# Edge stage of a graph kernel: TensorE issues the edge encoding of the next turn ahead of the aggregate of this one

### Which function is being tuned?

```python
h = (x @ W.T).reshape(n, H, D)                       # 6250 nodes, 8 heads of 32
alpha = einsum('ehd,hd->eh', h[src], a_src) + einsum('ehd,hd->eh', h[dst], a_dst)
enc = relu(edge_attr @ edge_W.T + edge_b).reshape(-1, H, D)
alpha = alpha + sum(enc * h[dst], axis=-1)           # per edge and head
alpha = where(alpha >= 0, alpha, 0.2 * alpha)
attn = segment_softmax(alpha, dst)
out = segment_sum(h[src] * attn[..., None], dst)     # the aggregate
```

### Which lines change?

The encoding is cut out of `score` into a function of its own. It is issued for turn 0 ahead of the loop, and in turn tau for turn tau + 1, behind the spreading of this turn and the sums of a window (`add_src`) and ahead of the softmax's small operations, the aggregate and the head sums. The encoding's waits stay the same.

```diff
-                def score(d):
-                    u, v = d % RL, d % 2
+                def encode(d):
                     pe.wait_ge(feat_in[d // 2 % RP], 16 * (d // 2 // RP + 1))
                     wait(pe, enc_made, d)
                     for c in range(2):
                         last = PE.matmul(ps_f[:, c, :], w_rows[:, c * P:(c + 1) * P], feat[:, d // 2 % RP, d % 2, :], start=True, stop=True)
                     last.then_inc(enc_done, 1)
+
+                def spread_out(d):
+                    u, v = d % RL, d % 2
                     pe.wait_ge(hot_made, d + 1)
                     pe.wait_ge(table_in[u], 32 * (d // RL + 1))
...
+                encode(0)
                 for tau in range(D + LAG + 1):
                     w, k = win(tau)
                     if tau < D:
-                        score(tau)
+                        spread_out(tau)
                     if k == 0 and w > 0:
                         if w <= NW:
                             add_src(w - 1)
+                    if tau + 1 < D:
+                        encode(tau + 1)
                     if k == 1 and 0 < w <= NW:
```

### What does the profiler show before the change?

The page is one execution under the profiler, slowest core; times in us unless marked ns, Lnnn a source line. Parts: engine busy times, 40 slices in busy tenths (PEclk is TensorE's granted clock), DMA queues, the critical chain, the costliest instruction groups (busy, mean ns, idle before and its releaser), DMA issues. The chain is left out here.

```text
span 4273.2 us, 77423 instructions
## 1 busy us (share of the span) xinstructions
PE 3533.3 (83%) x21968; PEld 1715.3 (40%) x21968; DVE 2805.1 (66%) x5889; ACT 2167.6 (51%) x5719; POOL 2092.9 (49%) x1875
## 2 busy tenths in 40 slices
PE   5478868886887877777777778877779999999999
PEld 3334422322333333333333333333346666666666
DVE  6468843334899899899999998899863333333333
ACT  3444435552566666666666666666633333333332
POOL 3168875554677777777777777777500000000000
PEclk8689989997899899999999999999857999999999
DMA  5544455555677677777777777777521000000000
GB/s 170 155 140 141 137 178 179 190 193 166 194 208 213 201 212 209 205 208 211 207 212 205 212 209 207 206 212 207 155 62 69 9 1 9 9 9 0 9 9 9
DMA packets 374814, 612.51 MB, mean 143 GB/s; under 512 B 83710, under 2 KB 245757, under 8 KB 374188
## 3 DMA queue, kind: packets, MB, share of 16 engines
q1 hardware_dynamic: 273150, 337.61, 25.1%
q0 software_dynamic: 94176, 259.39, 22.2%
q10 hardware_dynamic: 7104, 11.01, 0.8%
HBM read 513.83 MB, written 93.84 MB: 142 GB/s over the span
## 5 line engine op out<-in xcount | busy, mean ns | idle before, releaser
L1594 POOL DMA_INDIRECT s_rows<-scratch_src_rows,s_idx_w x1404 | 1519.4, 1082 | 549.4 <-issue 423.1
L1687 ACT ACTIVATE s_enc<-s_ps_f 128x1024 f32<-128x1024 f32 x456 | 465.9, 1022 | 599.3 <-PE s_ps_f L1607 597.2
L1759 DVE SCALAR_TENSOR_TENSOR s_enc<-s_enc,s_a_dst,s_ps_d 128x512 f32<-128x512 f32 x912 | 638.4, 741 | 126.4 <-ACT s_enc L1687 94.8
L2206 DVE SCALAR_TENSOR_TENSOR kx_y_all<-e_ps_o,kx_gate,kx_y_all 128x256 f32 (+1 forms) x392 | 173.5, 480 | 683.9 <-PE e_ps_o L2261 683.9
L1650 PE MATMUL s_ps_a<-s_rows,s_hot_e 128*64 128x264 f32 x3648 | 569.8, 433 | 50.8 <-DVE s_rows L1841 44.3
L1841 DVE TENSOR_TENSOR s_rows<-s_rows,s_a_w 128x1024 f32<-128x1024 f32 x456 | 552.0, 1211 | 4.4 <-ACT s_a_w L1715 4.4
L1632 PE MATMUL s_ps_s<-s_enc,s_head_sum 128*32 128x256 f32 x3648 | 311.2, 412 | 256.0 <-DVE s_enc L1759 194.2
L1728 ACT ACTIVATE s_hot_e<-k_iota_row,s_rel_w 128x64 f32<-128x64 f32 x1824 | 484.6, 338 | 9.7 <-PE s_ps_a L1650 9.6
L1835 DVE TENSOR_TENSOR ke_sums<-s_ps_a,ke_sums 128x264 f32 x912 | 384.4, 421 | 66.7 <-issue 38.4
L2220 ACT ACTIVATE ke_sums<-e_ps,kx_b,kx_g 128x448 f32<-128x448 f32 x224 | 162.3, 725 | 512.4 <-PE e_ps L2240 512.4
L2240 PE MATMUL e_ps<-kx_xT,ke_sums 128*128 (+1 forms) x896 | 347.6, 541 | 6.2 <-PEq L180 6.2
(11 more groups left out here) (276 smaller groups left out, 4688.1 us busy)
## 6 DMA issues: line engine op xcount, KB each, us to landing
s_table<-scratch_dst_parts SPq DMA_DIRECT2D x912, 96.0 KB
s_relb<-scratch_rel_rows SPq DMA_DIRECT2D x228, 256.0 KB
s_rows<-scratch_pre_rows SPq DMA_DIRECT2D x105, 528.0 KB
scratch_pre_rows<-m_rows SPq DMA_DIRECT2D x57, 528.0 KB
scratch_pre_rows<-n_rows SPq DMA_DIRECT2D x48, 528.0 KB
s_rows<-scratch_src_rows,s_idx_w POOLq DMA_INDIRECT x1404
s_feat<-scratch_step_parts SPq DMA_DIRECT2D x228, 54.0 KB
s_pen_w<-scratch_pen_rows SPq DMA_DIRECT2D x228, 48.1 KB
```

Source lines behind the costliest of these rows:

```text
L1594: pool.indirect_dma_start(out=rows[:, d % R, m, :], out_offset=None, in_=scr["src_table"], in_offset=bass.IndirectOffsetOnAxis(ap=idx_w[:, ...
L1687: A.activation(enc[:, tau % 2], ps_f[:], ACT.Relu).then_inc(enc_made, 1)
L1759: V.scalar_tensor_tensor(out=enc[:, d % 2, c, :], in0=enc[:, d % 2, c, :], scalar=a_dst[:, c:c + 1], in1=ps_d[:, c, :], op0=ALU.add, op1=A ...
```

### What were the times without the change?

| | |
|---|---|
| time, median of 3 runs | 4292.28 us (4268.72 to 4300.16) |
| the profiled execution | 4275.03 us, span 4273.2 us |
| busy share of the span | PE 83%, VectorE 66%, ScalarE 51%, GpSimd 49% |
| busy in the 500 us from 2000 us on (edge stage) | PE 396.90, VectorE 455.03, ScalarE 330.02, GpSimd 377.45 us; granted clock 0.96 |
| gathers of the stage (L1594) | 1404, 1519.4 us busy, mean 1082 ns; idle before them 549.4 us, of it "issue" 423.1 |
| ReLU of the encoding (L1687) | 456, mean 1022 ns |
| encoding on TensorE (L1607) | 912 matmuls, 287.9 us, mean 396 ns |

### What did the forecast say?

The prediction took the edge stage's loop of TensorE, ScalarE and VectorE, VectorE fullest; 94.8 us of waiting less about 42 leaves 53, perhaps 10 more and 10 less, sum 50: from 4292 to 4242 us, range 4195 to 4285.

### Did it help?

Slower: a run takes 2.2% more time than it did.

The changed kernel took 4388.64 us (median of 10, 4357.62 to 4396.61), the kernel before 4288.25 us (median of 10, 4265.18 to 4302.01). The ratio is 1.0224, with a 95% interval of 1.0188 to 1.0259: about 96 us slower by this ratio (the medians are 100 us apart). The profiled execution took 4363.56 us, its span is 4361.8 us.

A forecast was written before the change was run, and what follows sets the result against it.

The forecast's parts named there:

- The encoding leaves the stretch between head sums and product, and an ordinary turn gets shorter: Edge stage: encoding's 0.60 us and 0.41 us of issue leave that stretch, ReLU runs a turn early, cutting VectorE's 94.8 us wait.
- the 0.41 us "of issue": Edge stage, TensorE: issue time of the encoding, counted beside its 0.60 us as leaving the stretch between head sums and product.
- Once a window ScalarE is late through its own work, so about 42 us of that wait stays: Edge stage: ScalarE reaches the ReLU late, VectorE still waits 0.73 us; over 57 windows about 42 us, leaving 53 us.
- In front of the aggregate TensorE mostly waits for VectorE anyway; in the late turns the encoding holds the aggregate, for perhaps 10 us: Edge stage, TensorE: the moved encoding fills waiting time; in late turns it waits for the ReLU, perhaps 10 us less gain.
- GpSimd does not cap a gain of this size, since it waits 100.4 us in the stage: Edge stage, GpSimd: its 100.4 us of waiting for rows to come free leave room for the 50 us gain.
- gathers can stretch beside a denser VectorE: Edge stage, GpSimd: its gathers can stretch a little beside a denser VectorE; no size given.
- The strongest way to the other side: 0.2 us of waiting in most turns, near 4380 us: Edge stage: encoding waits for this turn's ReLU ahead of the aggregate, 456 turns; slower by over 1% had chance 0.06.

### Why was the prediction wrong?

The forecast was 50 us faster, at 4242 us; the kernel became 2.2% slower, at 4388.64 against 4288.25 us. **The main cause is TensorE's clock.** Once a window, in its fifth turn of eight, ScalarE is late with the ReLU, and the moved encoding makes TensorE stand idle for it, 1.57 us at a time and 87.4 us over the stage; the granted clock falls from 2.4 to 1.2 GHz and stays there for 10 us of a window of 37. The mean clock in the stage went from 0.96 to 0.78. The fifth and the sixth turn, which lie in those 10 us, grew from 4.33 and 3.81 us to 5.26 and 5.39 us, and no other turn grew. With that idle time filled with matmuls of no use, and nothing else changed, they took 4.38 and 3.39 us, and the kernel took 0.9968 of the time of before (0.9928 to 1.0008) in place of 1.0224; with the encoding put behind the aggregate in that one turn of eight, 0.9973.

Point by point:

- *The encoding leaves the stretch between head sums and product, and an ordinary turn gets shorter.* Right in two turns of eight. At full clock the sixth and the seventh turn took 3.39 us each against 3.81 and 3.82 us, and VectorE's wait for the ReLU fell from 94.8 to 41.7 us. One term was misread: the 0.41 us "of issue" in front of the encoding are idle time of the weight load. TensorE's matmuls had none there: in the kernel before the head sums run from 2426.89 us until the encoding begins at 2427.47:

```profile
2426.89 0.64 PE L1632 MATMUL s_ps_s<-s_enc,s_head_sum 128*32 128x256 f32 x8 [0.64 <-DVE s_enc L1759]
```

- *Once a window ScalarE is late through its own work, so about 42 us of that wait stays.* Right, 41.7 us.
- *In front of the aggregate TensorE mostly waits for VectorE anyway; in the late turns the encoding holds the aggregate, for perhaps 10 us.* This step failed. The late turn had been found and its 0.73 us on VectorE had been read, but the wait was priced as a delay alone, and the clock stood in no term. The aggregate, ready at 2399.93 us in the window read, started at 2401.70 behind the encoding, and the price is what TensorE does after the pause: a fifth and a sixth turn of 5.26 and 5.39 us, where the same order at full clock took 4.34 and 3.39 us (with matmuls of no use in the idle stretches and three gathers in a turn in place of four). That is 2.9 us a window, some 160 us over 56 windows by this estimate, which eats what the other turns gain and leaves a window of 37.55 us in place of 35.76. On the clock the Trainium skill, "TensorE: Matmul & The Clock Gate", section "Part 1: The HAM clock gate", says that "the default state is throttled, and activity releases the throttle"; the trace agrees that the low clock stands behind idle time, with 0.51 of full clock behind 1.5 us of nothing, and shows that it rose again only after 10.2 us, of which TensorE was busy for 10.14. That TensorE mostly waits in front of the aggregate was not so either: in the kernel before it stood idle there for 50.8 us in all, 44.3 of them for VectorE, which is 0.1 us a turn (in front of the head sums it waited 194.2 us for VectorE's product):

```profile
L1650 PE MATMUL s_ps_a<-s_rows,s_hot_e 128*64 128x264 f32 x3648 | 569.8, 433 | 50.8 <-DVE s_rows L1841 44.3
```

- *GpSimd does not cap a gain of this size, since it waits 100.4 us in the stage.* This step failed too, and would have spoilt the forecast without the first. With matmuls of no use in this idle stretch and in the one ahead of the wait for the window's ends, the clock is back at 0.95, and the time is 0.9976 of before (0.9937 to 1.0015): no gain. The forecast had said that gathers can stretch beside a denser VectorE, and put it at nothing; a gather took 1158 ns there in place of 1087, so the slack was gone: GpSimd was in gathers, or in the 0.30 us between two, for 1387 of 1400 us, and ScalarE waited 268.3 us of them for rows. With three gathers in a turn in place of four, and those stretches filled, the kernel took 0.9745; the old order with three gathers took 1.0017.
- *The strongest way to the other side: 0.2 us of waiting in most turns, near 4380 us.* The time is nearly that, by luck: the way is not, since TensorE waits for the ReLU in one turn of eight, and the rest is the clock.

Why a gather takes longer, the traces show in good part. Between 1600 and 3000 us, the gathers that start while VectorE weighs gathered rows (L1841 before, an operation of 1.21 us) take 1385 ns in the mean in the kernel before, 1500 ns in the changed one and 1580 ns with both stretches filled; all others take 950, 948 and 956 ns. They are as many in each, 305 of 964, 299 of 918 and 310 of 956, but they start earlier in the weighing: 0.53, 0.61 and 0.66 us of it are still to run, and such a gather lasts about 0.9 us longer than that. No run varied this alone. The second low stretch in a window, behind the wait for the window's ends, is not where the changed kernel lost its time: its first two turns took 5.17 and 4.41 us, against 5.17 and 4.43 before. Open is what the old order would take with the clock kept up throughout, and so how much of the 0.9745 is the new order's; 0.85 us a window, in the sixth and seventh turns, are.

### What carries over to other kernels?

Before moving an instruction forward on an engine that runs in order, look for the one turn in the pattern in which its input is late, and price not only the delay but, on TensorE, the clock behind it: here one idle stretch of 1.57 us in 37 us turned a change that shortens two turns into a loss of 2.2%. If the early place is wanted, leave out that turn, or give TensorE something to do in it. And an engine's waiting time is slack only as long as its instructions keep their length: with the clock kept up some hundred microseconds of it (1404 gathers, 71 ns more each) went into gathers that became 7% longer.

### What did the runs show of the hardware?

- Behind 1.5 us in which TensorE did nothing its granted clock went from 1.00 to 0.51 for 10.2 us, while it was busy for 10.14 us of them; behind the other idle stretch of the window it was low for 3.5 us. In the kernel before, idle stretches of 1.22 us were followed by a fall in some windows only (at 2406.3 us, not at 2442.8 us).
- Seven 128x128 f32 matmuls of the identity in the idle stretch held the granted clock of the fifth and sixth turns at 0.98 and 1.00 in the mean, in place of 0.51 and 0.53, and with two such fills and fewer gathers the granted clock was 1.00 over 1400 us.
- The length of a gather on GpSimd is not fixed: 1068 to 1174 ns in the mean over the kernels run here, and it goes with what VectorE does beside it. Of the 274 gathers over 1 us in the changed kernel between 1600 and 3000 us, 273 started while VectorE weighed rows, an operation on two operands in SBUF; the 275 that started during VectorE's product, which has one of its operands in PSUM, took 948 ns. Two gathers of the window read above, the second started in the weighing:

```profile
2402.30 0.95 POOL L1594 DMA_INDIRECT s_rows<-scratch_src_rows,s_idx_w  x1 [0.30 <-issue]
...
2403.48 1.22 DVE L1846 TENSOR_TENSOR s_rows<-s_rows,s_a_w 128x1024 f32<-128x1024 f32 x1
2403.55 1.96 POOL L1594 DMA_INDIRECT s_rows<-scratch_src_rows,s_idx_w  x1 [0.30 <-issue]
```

------------

### EXERCISE
In the data above, which lines lie between the line with "Source lines behind" and the line with "### What did the forecast say?", inclusive? Print those lines exactly and nothing else.

### SOLVED PROBLEM
Source lines behind the costliest of these rows:

```text
L1594: pool.indirect_dma_start(out=rows[:, d % R, m, :], out_offset=None, in_=scr["src_table"], in_offset=bass.IndirectOffsetOnAxis(ap=idx_w[:, ...
L1687: A.activation(enc[:, tau % 2], ps_f[:], ACT.Relu).then_inc(enc_made, 1)
L1759: V.scalar_tensor_tensor(out=enc[:, d % 2, c, :], in0=enc[:, d % 2, c, :], scalar=a_dst[:, c:c + 1], in1=ps_d[:, c, :], op0=ALU.add, op1=A ...
```

### What were the times without the change?

| | |
|---|---|
| time, median of 3 runs | 4292.28 us (4268.72 to 4300.16) |
| the profiled execution | 4275.03 us, span 4273.2 us |
| busy share of the span | PE 83%, VectorE 66%, ScalarE 51%, GpSimd 49% |
| busy in the 500 us from 2000 us on (edge stage) | PE 396.90, VectorE 455.03, ScalarE 330.02, GpSimd 377.45 us; granted clock 0.96 |
| gathers of the stage (L1594) | 1404, 1519.4 us busy, mean 1082 ns; idle before them 549.4 us, of it "issue" 423.1 |
| ReLU of the encoding (L1687) | 456, mean 1022 ns |
| encoding on TensorE (L1607) | 912 matmuls, 287.9 us, mean 396 ns |

### What did the forecast say?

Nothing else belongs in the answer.